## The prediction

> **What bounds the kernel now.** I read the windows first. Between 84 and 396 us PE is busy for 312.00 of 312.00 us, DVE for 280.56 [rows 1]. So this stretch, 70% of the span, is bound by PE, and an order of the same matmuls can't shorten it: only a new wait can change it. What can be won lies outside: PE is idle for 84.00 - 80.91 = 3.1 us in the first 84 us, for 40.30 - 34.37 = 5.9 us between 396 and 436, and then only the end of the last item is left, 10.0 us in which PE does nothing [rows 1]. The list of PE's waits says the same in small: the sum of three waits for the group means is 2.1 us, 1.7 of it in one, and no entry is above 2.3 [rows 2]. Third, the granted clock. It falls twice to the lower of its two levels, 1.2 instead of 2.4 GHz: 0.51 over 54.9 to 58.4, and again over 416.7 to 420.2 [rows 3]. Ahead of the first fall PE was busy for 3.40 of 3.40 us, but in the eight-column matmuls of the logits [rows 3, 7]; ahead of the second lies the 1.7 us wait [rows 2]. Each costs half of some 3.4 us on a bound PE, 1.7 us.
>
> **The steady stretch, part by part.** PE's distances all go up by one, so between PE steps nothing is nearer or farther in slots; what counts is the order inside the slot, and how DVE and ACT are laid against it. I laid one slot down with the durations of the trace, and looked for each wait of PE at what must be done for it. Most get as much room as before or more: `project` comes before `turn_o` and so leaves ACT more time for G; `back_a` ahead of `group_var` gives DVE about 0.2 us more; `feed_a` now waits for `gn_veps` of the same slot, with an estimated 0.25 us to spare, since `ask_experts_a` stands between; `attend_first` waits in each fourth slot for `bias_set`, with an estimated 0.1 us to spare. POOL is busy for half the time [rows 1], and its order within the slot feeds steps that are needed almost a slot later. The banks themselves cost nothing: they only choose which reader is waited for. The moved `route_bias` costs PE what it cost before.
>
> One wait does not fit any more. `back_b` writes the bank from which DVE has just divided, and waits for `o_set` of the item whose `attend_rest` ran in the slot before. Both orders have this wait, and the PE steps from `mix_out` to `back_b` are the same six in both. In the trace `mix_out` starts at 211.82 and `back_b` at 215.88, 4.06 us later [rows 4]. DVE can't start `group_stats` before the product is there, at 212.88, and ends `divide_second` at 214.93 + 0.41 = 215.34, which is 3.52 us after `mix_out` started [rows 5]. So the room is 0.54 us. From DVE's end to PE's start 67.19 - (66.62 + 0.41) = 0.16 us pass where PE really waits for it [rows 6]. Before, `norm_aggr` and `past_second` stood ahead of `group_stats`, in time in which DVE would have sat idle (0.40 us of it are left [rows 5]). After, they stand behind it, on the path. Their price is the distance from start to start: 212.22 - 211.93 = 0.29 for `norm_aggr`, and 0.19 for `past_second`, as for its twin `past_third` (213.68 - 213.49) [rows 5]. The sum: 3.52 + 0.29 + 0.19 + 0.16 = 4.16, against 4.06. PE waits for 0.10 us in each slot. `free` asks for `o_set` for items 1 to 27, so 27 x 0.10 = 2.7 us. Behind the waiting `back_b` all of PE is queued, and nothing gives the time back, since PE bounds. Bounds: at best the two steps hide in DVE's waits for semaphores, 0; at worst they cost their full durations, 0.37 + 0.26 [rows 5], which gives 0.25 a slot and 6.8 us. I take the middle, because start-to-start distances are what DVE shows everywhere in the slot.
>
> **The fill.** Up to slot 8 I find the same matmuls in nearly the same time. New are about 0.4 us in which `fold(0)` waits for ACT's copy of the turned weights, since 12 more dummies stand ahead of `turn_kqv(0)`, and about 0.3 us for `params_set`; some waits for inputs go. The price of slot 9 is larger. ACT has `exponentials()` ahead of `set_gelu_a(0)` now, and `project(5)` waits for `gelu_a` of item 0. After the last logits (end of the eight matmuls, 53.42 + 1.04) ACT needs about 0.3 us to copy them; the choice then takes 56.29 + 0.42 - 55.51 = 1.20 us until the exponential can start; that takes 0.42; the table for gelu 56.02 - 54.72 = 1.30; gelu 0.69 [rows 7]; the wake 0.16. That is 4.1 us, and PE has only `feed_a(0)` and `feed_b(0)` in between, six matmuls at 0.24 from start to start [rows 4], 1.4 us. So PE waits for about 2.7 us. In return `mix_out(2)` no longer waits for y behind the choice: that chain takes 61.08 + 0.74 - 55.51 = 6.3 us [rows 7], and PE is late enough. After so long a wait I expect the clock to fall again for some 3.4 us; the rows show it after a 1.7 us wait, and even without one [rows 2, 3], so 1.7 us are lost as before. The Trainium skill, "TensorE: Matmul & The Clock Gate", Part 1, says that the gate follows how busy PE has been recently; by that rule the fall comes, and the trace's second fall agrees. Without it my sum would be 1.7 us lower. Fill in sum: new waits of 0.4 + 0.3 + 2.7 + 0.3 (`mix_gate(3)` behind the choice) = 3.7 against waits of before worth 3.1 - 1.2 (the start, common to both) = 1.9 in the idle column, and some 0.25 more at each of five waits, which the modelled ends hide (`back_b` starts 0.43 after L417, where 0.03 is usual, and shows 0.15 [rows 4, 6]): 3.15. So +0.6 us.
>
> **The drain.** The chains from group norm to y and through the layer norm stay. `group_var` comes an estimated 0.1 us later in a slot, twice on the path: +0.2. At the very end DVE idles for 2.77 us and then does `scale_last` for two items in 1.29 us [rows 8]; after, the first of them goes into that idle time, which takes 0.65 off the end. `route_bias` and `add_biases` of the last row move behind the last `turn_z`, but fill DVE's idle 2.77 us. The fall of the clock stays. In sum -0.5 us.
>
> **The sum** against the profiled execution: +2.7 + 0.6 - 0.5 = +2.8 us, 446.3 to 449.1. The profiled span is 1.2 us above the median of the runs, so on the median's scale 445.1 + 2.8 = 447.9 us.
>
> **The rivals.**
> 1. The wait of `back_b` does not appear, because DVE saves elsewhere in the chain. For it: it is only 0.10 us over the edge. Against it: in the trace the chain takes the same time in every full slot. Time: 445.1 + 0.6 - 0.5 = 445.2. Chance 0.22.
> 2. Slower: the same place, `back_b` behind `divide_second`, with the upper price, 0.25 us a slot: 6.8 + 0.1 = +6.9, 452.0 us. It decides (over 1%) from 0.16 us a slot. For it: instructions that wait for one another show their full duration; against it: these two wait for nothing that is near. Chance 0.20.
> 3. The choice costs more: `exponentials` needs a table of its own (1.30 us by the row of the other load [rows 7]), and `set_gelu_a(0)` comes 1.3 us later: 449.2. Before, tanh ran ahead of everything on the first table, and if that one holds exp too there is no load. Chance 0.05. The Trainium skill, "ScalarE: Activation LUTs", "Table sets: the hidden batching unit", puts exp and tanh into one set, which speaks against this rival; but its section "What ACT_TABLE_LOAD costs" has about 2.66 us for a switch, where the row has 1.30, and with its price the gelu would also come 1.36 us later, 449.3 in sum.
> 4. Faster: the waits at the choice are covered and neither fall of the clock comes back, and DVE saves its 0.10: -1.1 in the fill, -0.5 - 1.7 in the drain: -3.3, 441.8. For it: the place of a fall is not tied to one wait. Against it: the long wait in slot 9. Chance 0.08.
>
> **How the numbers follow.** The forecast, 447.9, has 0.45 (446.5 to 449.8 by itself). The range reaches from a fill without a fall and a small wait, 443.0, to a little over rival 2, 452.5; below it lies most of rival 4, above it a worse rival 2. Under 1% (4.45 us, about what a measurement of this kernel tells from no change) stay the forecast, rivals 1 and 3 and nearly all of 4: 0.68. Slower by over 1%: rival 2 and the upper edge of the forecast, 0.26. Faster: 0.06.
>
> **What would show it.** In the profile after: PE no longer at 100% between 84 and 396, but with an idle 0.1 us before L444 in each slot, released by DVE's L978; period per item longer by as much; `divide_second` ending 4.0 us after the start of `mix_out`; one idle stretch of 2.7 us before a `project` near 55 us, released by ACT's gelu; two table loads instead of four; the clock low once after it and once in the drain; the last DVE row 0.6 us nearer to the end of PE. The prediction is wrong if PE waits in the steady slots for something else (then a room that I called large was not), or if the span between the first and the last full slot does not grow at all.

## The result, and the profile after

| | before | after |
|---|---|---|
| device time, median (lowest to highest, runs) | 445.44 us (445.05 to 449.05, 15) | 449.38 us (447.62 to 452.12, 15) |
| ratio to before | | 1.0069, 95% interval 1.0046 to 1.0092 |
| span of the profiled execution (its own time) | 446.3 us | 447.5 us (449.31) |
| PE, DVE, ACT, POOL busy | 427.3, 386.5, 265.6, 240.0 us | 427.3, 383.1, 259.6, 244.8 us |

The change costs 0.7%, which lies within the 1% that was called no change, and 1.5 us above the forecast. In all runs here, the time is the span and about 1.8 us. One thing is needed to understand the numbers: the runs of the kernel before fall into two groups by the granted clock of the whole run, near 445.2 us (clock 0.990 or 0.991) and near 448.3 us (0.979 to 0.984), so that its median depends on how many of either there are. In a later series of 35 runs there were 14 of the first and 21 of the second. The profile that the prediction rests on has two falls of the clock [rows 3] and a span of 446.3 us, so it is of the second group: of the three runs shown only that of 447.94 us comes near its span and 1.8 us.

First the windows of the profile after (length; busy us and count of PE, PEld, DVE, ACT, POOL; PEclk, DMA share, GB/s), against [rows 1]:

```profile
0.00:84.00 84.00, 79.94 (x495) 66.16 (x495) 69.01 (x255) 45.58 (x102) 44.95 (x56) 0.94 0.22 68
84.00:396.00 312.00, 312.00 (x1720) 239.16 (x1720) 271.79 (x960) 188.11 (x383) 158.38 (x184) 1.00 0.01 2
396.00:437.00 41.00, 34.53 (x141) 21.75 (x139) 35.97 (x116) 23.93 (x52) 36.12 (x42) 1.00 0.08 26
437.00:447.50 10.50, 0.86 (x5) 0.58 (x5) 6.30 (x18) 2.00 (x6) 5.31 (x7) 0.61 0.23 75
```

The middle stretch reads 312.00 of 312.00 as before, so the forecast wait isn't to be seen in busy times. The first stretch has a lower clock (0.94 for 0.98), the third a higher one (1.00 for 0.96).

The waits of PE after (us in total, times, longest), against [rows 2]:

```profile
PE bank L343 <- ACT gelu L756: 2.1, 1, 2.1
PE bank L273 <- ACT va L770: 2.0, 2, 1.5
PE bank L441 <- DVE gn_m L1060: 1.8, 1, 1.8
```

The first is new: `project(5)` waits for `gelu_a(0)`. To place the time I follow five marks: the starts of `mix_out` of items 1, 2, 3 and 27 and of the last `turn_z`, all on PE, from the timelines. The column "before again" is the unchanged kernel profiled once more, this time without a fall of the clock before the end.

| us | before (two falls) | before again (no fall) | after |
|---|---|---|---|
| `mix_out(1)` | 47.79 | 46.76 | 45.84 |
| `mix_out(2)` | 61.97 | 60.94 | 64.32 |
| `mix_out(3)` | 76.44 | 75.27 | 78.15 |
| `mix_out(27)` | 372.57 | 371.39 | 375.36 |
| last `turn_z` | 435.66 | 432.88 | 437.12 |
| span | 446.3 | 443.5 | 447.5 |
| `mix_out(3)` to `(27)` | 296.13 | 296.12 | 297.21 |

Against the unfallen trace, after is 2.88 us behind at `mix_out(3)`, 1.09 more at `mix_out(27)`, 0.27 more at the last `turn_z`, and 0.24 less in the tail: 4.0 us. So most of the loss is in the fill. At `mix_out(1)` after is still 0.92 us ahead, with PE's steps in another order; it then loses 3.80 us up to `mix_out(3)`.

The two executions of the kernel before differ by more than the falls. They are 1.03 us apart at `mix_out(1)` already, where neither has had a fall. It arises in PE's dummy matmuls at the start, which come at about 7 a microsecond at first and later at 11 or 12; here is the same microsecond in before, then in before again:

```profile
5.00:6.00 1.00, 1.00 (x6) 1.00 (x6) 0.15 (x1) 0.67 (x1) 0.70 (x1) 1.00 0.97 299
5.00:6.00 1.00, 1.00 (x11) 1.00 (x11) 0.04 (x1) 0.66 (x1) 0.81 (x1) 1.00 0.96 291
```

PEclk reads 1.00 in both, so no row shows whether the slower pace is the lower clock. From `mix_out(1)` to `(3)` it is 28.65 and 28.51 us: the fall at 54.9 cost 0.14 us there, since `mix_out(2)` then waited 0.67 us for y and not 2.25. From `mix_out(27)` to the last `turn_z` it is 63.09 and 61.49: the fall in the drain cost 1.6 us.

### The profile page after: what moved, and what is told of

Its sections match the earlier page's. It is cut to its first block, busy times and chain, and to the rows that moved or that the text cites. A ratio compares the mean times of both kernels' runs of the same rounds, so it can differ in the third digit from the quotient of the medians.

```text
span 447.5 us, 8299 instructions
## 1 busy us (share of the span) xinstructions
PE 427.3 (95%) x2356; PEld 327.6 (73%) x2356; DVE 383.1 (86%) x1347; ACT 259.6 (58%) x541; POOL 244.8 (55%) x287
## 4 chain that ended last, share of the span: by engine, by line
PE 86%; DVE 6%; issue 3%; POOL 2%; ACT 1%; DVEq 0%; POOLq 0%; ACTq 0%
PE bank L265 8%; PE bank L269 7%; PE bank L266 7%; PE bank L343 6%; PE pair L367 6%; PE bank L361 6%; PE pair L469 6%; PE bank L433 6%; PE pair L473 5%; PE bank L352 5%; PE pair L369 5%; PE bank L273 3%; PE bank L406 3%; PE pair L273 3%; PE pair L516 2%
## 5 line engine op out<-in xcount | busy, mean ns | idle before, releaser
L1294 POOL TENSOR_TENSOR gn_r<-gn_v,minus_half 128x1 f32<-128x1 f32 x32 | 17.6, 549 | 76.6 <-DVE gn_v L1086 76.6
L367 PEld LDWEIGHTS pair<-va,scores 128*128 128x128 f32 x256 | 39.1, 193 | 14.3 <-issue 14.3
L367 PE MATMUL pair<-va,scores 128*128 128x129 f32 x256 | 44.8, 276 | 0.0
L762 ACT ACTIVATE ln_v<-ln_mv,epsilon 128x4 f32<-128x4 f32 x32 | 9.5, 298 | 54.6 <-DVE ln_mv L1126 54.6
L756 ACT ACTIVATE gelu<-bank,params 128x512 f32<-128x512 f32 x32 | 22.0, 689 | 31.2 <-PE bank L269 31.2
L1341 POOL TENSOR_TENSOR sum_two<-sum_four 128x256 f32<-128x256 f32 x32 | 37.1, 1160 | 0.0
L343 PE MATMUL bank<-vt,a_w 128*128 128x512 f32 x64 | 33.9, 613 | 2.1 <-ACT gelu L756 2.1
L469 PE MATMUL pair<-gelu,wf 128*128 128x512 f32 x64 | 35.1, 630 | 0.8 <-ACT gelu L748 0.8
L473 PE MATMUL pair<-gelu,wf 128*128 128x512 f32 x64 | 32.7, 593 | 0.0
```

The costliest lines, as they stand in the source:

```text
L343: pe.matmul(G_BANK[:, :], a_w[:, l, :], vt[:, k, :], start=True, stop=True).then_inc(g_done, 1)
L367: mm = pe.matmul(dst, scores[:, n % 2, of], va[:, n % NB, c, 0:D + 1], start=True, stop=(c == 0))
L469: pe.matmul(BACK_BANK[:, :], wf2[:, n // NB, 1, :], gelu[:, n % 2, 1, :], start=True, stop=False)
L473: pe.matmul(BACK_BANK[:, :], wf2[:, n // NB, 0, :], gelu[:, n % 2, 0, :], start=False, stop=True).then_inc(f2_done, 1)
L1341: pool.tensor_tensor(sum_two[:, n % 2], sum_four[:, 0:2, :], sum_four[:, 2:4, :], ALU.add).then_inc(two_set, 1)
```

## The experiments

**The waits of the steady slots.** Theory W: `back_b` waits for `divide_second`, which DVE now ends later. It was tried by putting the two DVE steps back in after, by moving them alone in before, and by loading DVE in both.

(Exercise objective): If a line of the entries holds the word "engine", copy it out.

(Response to this task):
## 4 chain that ended last, share of the span: by engine, by line
## 5 line engine op out<-in xcount | busy, mean ns | idle before, releaser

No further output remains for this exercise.